See the image and link to a CDC video here:
Robert Clark
@RGregoryClark
Replying to
@noorchashm
@amobeirne
and 2 others
In this CDC video Fauci acknowledges antibody titers even for vaccine tells us the degree of protection. So why not have everyone get their antibody levels tested? And why can’t they acknowledge prior infection also results in high antibody levels?
https://youtu.be/X2CESL6Ej1M
2:13 PM · Aug 20, 2021·Twitter for iPad
https://twitter.com/RGregoryClark/status/1428782183938920455?s=20
This data is what led the CDC saying booster shots would be needed but notice it is looking at actual antibody levels, not mere numbers of infections rates.

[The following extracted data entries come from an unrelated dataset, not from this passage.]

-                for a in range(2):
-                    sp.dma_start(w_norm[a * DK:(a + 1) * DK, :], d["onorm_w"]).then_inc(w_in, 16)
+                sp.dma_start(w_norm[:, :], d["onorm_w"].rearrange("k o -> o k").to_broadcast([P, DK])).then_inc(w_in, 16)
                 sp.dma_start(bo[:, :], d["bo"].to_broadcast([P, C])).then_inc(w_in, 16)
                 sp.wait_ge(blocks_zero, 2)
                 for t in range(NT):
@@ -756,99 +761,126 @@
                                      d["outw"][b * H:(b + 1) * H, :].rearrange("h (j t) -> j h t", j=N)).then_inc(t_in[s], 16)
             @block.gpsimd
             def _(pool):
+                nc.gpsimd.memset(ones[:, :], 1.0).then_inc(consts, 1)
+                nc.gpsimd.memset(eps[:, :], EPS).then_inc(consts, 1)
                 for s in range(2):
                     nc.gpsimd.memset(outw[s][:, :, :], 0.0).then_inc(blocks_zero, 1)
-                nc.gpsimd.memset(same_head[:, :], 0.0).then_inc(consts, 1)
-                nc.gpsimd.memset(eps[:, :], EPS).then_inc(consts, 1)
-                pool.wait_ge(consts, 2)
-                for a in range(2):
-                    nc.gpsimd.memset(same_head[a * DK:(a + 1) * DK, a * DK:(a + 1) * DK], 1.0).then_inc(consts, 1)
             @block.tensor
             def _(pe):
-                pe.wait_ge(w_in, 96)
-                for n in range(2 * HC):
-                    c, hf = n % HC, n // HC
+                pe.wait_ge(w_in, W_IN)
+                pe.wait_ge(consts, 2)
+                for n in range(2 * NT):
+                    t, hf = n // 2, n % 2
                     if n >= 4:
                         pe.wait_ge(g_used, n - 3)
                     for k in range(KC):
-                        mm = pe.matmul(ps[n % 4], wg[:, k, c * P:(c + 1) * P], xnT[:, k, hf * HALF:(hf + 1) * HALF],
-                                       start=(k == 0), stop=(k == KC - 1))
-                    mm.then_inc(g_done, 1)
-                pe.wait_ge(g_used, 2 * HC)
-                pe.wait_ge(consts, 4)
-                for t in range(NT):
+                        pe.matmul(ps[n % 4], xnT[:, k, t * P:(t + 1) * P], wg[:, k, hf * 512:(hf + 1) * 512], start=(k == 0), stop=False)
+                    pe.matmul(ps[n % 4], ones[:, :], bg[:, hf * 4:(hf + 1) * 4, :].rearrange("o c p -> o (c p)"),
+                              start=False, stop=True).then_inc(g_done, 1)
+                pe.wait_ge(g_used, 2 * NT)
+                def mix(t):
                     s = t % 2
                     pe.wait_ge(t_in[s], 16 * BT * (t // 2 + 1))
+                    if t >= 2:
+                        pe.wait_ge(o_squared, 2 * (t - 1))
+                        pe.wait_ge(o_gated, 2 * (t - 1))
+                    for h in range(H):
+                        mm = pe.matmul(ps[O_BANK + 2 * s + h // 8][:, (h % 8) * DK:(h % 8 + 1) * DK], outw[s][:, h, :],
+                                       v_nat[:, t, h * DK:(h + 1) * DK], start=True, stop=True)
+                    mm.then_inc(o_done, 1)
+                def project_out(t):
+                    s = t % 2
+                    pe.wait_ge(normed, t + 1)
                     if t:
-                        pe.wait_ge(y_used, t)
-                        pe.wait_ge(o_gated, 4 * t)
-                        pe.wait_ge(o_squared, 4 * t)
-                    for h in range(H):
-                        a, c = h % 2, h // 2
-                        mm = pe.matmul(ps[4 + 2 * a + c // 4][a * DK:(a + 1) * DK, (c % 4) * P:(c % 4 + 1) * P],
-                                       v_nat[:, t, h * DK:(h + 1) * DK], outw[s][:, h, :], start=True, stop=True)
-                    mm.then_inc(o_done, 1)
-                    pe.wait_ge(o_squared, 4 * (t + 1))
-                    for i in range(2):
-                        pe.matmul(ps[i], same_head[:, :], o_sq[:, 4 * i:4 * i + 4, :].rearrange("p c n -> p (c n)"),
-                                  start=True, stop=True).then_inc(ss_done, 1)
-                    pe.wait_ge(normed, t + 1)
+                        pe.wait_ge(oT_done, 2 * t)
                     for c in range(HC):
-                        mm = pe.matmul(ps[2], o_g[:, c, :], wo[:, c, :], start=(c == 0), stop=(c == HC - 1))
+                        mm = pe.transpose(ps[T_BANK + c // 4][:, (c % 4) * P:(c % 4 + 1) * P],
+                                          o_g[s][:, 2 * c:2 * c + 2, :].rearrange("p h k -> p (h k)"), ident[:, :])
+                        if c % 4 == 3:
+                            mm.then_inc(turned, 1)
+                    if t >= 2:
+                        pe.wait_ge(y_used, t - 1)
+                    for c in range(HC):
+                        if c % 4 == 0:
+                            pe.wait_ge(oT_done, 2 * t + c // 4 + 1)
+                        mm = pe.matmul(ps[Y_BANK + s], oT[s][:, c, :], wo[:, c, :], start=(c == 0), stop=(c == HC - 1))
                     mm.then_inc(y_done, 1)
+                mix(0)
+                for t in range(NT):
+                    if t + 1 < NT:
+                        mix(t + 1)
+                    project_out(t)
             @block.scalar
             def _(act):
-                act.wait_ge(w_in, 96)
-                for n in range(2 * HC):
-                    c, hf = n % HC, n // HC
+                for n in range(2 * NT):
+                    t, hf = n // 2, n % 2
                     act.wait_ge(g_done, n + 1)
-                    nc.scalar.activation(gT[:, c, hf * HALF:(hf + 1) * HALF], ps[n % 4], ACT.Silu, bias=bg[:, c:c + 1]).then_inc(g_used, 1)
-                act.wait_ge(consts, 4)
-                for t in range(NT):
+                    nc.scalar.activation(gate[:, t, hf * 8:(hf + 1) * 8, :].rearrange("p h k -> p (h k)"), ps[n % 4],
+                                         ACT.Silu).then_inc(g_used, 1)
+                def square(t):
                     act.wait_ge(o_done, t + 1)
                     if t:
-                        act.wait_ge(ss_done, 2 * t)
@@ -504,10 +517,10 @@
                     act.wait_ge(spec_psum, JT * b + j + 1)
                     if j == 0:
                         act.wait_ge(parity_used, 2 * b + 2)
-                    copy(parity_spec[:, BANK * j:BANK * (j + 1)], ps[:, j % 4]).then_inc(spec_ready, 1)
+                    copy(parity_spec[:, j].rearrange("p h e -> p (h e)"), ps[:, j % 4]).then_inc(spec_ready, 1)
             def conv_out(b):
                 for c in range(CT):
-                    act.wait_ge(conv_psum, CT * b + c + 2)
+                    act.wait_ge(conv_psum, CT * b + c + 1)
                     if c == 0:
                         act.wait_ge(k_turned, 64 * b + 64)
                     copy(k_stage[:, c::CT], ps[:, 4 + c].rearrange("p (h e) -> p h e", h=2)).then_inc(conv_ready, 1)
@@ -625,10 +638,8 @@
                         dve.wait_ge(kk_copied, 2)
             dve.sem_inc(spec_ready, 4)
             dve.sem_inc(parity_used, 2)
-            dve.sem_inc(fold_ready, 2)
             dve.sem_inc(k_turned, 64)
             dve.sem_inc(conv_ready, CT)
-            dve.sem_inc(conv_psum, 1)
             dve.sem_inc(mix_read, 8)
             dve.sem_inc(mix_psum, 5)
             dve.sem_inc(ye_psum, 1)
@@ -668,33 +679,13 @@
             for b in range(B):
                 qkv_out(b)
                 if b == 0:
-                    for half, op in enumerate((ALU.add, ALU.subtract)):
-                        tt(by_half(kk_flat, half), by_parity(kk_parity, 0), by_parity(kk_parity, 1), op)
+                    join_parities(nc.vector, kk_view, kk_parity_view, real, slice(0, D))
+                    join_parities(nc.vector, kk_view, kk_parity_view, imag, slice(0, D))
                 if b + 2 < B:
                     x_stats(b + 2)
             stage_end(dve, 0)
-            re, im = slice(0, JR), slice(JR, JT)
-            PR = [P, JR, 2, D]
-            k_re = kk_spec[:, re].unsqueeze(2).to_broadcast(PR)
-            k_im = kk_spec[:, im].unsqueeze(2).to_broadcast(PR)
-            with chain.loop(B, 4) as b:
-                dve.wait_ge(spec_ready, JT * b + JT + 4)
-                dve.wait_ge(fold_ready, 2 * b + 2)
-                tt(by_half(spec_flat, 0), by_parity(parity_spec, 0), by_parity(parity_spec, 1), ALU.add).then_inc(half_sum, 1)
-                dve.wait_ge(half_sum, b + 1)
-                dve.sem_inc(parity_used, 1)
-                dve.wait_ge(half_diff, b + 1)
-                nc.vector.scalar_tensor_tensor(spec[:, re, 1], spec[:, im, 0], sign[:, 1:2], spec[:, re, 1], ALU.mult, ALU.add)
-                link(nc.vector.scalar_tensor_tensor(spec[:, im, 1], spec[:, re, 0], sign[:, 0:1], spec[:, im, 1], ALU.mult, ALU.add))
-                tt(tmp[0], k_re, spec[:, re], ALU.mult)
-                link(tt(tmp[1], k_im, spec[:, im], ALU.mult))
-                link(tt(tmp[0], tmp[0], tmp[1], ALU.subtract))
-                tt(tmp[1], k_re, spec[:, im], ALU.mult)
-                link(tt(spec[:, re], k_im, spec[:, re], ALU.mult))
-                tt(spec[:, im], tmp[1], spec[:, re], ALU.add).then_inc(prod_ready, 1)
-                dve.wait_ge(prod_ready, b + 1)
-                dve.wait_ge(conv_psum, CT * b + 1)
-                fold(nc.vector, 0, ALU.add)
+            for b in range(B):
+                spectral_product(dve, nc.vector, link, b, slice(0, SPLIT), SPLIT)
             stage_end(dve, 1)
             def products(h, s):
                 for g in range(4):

What needs to be done then is go beyond 6 months in this data to see if antibody levels drop *below* the standard baseline of the unvaccinated.
Then we would have two separate pieces of evidence to suggest the vaccine over sufficient time is actually damaging to our immune system.
Note this very strongly suggests the much feared “antibody dependent enhancement”(ADE) is occurring now. It is extremely important to find out if this is happening since all prior attempts to come up with a corona vaccine in animals failed with the animals all dying due to ADE.
Robert Clark
Apropos of very little in this particular post: The Venn diagram type 1/type 2 covid has reminded me to ask a question which has been on my mind for a while... I'm assuming that a lot of vax injuries are ending up in hospital and being classified as covid. Therefore +ve PCR tests must be evident or somehow produced to enable the cover-up. Can someone explain to me how that might be done?
How is there no fever with the first 30 ug dose?